Corkerhill was row after row of quaint red brick houses with indoor toilets. I mention the indoor toilets because this was a big deal back in the 1920s and anyone who had an indoor la
vatory was considered posh, much in the same way today that anyone who mentions they’ve got a bidet is considered posh. Having no inside toilet must have been a nuisance; this modern generation can say, ‘I’m off to the bog, back in a minute,’ while in the twenties they said, ‘I’m off to the bog, where’s my coat, shoes and the stick for wedging against the lavvie door to keep it shut, back in half an hour, because it is a two mile walk after all.’
I don’t remember much about my Papa (Papa is an English thing for grandfather) other than he drove a steam train and hated Winston Churchill because he thought he was a war-monger. It’s funny because you’d think everyone of that generation would have loved him because he saw off Hitler. But they didn’t.

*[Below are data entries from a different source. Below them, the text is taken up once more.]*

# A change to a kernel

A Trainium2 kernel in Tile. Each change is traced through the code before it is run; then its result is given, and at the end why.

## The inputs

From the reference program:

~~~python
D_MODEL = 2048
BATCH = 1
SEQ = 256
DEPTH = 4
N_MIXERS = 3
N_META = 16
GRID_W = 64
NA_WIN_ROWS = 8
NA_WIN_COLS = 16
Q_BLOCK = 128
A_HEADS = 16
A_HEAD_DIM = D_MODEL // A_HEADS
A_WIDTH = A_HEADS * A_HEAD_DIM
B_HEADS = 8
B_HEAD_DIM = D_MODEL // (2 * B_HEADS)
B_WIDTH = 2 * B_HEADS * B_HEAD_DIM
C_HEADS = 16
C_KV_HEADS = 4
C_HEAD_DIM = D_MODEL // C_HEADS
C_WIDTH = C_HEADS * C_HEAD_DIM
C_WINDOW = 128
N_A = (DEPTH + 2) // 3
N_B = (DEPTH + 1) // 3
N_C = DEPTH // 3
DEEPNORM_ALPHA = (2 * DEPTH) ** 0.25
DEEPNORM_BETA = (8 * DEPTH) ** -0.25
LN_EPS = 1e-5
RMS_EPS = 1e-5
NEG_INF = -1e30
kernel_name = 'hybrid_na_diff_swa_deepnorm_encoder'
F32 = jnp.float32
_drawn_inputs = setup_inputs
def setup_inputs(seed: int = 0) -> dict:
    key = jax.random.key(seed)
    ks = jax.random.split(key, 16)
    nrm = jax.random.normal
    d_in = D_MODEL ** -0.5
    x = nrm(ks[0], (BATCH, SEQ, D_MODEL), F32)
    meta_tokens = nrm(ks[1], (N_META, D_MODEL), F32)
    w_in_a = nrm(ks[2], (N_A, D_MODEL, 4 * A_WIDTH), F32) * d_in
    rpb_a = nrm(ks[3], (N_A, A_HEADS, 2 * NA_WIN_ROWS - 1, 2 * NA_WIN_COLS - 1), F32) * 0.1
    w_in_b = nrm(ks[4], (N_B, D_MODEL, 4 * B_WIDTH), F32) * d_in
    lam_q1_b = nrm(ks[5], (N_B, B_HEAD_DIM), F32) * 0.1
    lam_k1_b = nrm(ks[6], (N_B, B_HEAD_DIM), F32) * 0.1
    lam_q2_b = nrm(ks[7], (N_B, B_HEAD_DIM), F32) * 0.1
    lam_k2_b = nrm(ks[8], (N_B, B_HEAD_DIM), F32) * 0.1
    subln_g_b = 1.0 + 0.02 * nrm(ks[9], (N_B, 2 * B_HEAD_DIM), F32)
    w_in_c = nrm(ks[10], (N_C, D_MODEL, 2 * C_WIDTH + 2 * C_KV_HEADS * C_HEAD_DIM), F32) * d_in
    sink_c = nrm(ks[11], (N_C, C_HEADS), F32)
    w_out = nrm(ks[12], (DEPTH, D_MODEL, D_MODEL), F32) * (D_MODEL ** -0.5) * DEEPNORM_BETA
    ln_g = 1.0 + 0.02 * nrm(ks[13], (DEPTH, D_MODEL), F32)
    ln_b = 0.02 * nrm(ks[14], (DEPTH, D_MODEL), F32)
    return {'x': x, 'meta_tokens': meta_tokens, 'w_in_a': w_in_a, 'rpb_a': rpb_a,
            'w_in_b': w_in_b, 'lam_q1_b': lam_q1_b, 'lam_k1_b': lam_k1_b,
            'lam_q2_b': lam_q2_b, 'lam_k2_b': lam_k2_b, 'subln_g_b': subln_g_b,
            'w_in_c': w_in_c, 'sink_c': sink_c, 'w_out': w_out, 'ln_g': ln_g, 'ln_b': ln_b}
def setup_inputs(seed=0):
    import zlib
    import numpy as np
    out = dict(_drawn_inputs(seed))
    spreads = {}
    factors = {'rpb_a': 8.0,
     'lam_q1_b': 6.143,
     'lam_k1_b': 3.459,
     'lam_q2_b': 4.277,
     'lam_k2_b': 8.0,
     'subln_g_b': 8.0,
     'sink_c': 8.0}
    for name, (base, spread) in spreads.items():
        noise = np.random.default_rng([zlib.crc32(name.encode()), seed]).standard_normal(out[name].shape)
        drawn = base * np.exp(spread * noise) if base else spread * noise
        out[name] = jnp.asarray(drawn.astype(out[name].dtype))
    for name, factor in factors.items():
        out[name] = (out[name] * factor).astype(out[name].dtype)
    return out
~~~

I don’t actually have that many memories of my time in Corkerhill because I was obviously very young but the ones I do have are of feeding chickens and being perpetually covered in soot because it was the age of coal-powered steam locomotives and our house was about forty yards from the railway sheds. But the one memory I recall the most is of two dogs going at it in the street, and when I say going at it I mean they were doing ‘it’, in fact they were so busy doing ‘it’ that they didn’t notice that a crowd had gathered to cheer them on. My mother told me they were dancing. At four you’ll believe anything. But the main reason this stuck in my head was that they were separated by a neighbour throwing a bucket of water over them. I thought, ‘Wow, they’re tough on dancing round these here parts.’ Corkerhill, I wrongly assumed, was the Scottish equivalent of the Midwest-USA, bible-bashing small town that Kevin Bacon moved to in Footloose.

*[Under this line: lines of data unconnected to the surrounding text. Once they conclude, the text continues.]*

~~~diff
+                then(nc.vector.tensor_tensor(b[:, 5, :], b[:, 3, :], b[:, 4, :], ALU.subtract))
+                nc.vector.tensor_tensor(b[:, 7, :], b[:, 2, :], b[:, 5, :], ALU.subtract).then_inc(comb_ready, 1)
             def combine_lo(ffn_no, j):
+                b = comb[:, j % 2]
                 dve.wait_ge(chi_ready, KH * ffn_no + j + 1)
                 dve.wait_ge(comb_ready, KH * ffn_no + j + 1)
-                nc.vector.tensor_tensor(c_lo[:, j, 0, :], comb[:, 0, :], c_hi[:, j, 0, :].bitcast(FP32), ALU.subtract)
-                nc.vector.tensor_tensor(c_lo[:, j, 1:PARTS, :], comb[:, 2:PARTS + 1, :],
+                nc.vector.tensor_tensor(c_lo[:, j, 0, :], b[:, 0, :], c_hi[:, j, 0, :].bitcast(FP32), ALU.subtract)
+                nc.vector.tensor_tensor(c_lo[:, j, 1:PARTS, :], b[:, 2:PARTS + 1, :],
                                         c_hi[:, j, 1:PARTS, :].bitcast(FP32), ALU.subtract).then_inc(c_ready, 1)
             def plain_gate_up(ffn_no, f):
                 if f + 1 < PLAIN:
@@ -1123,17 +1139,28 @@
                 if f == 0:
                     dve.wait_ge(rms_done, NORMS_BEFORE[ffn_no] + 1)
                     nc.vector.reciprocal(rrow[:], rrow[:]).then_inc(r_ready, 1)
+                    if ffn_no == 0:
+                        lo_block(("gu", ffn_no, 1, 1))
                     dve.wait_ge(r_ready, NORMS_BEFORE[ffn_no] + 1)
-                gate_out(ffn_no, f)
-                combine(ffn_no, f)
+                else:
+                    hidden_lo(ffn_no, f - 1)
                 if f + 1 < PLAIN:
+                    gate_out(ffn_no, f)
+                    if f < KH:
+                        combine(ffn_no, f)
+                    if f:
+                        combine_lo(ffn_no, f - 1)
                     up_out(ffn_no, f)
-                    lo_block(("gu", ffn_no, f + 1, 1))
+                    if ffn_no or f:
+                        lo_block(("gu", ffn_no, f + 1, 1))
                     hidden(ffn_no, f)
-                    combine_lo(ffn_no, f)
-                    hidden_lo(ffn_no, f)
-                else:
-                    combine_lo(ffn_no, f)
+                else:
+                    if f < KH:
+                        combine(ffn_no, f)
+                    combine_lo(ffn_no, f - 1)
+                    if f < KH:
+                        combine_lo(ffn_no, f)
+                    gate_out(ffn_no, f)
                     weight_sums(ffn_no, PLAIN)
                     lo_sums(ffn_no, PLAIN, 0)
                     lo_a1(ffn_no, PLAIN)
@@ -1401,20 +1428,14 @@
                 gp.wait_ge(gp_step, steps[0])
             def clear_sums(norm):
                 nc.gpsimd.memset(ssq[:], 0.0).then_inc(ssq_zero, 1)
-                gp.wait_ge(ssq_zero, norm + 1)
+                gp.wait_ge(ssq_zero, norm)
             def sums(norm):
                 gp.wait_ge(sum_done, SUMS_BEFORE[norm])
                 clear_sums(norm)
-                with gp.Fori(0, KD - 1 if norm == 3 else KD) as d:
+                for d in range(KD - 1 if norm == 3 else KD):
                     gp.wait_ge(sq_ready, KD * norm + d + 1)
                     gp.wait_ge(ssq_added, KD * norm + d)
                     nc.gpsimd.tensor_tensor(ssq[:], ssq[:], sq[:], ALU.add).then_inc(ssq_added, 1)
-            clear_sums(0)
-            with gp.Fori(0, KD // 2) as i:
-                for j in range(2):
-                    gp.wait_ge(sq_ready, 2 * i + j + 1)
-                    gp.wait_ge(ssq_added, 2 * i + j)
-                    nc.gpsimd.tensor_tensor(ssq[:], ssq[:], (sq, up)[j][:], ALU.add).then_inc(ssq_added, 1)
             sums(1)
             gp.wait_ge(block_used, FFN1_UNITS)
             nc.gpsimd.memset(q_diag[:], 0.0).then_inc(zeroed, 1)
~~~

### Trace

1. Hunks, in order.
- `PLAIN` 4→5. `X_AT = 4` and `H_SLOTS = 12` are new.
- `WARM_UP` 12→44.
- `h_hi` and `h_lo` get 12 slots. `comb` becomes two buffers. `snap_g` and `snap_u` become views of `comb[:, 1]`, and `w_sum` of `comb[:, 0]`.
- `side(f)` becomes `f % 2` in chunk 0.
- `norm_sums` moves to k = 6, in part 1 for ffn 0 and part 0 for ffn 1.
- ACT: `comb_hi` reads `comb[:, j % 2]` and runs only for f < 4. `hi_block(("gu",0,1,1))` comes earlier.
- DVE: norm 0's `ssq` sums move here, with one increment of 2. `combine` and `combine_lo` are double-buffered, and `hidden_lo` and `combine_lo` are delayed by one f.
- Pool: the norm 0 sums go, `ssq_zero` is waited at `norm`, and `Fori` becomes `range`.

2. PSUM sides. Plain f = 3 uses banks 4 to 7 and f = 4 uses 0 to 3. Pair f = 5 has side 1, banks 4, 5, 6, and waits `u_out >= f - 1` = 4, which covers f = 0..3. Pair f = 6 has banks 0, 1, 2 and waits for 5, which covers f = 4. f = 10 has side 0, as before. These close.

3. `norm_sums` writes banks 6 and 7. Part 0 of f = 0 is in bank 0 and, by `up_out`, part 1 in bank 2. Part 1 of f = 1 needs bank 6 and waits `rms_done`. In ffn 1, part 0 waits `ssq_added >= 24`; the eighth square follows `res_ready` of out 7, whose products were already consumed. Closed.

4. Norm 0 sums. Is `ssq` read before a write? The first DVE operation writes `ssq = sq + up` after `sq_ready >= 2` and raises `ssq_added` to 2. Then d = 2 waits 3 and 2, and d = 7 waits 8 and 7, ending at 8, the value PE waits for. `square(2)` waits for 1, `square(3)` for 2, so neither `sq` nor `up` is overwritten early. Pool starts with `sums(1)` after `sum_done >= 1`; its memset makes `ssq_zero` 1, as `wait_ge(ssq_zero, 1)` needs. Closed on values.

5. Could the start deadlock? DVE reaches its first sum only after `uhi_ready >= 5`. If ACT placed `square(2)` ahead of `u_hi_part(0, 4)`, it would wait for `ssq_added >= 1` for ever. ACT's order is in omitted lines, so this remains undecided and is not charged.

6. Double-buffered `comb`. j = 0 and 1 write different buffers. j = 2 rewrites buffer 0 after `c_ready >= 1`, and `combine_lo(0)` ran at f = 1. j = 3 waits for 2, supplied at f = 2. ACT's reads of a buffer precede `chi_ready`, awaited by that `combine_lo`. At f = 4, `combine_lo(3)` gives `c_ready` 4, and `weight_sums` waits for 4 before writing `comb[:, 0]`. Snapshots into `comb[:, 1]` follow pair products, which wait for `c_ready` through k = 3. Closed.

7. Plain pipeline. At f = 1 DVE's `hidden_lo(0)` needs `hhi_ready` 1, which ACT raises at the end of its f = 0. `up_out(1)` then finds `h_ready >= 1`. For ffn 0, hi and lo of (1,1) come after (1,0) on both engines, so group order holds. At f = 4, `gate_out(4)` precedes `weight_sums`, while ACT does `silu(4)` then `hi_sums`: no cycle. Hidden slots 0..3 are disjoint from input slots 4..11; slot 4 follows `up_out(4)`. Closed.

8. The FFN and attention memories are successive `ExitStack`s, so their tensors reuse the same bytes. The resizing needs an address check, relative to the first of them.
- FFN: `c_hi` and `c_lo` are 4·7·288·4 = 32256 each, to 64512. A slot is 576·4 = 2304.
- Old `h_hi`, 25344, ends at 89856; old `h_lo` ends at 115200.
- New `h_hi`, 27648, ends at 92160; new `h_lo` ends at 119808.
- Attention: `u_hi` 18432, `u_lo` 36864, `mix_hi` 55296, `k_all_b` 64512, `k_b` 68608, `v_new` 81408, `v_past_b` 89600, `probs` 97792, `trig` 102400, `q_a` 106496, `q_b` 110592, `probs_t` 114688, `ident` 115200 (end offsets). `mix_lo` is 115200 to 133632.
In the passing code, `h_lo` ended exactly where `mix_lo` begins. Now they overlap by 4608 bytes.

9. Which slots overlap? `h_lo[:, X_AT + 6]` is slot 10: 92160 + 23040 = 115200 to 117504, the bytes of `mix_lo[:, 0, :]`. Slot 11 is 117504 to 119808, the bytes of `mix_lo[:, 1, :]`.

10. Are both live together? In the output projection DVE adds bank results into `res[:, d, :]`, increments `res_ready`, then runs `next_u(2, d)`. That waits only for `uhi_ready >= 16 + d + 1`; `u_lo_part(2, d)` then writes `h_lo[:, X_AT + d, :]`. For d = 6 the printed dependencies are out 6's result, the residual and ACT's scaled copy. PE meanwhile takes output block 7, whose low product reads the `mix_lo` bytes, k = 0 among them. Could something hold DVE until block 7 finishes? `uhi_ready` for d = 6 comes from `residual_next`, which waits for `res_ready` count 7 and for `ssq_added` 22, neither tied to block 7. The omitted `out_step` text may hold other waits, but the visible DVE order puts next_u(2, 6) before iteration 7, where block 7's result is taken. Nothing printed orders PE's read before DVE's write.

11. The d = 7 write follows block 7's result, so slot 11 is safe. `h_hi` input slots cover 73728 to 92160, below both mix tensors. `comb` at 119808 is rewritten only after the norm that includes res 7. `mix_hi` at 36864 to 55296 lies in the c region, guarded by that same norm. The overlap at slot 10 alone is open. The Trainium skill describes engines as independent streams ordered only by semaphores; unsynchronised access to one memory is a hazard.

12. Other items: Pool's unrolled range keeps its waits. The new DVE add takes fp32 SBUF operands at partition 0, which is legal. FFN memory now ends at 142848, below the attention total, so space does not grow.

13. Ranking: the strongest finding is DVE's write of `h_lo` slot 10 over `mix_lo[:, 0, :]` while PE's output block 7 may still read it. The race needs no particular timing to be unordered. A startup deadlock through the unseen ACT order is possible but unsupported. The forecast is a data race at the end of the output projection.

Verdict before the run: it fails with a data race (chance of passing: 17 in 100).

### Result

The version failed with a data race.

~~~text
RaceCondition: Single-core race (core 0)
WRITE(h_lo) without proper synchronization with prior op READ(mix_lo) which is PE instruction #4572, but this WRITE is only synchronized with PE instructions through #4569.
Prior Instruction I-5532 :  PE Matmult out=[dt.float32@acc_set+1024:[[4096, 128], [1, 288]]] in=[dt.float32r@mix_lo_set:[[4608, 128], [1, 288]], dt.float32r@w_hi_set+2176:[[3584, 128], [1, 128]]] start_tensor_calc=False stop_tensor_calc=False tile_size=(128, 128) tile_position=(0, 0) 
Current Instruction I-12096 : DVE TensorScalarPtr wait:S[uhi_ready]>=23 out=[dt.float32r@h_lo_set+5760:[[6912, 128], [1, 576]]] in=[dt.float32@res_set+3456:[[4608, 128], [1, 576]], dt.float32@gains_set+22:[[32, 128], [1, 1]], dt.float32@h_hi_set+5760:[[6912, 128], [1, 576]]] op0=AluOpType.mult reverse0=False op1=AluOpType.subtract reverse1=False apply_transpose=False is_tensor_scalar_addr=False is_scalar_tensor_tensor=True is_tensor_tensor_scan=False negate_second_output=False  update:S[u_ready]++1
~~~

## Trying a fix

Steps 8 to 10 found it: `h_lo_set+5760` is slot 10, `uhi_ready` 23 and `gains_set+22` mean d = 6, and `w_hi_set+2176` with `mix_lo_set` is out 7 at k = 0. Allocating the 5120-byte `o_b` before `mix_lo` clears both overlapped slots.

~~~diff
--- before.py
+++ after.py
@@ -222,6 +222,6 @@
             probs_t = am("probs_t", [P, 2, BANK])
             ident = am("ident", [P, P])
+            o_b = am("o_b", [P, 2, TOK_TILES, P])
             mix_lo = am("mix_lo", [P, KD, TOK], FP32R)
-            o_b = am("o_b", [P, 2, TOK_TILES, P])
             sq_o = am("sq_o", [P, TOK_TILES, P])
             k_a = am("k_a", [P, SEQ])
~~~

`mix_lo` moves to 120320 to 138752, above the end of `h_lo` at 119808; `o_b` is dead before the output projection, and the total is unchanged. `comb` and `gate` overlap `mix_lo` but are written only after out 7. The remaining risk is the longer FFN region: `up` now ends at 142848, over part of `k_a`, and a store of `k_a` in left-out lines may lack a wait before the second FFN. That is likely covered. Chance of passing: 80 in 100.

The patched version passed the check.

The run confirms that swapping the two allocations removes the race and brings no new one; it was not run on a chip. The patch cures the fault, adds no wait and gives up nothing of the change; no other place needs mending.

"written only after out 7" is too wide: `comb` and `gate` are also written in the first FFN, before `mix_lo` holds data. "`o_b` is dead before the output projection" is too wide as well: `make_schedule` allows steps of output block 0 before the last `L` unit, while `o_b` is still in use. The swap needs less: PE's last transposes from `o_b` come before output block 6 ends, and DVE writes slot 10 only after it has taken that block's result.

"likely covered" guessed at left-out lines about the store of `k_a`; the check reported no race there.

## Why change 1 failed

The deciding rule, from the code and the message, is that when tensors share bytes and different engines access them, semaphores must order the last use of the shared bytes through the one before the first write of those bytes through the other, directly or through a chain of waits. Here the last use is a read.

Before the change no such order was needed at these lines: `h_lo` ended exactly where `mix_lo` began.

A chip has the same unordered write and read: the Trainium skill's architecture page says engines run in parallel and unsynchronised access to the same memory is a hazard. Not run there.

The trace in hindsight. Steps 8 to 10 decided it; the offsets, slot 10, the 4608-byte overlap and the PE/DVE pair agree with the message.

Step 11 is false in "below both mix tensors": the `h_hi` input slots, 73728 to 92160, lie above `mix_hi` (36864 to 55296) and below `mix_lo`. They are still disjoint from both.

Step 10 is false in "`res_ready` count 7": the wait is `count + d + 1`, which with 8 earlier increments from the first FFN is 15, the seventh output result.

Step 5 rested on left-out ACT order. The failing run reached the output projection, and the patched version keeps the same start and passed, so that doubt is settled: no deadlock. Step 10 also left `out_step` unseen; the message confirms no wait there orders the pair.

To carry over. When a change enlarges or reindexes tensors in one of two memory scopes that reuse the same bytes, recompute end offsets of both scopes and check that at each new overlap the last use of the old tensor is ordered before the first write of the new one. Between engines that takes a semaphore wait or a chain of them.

Corkerhill was indeed quaint and also very charming in a ye-old-worlde-model-village kind of a way. It had greenhouses, wash houses and its own town hall, and if Glasgow Corporation, as was, hadn’t bulldozed it flat in the 1960s, it would now be one of the city’s main tourist attractions. I don’t know what Glasgow Corporation were up to but they practically levelled the city. You do hear about local government corruption, which begs the question: just how many shares in bulldozer companies did the councillors actually have? It must have been millions.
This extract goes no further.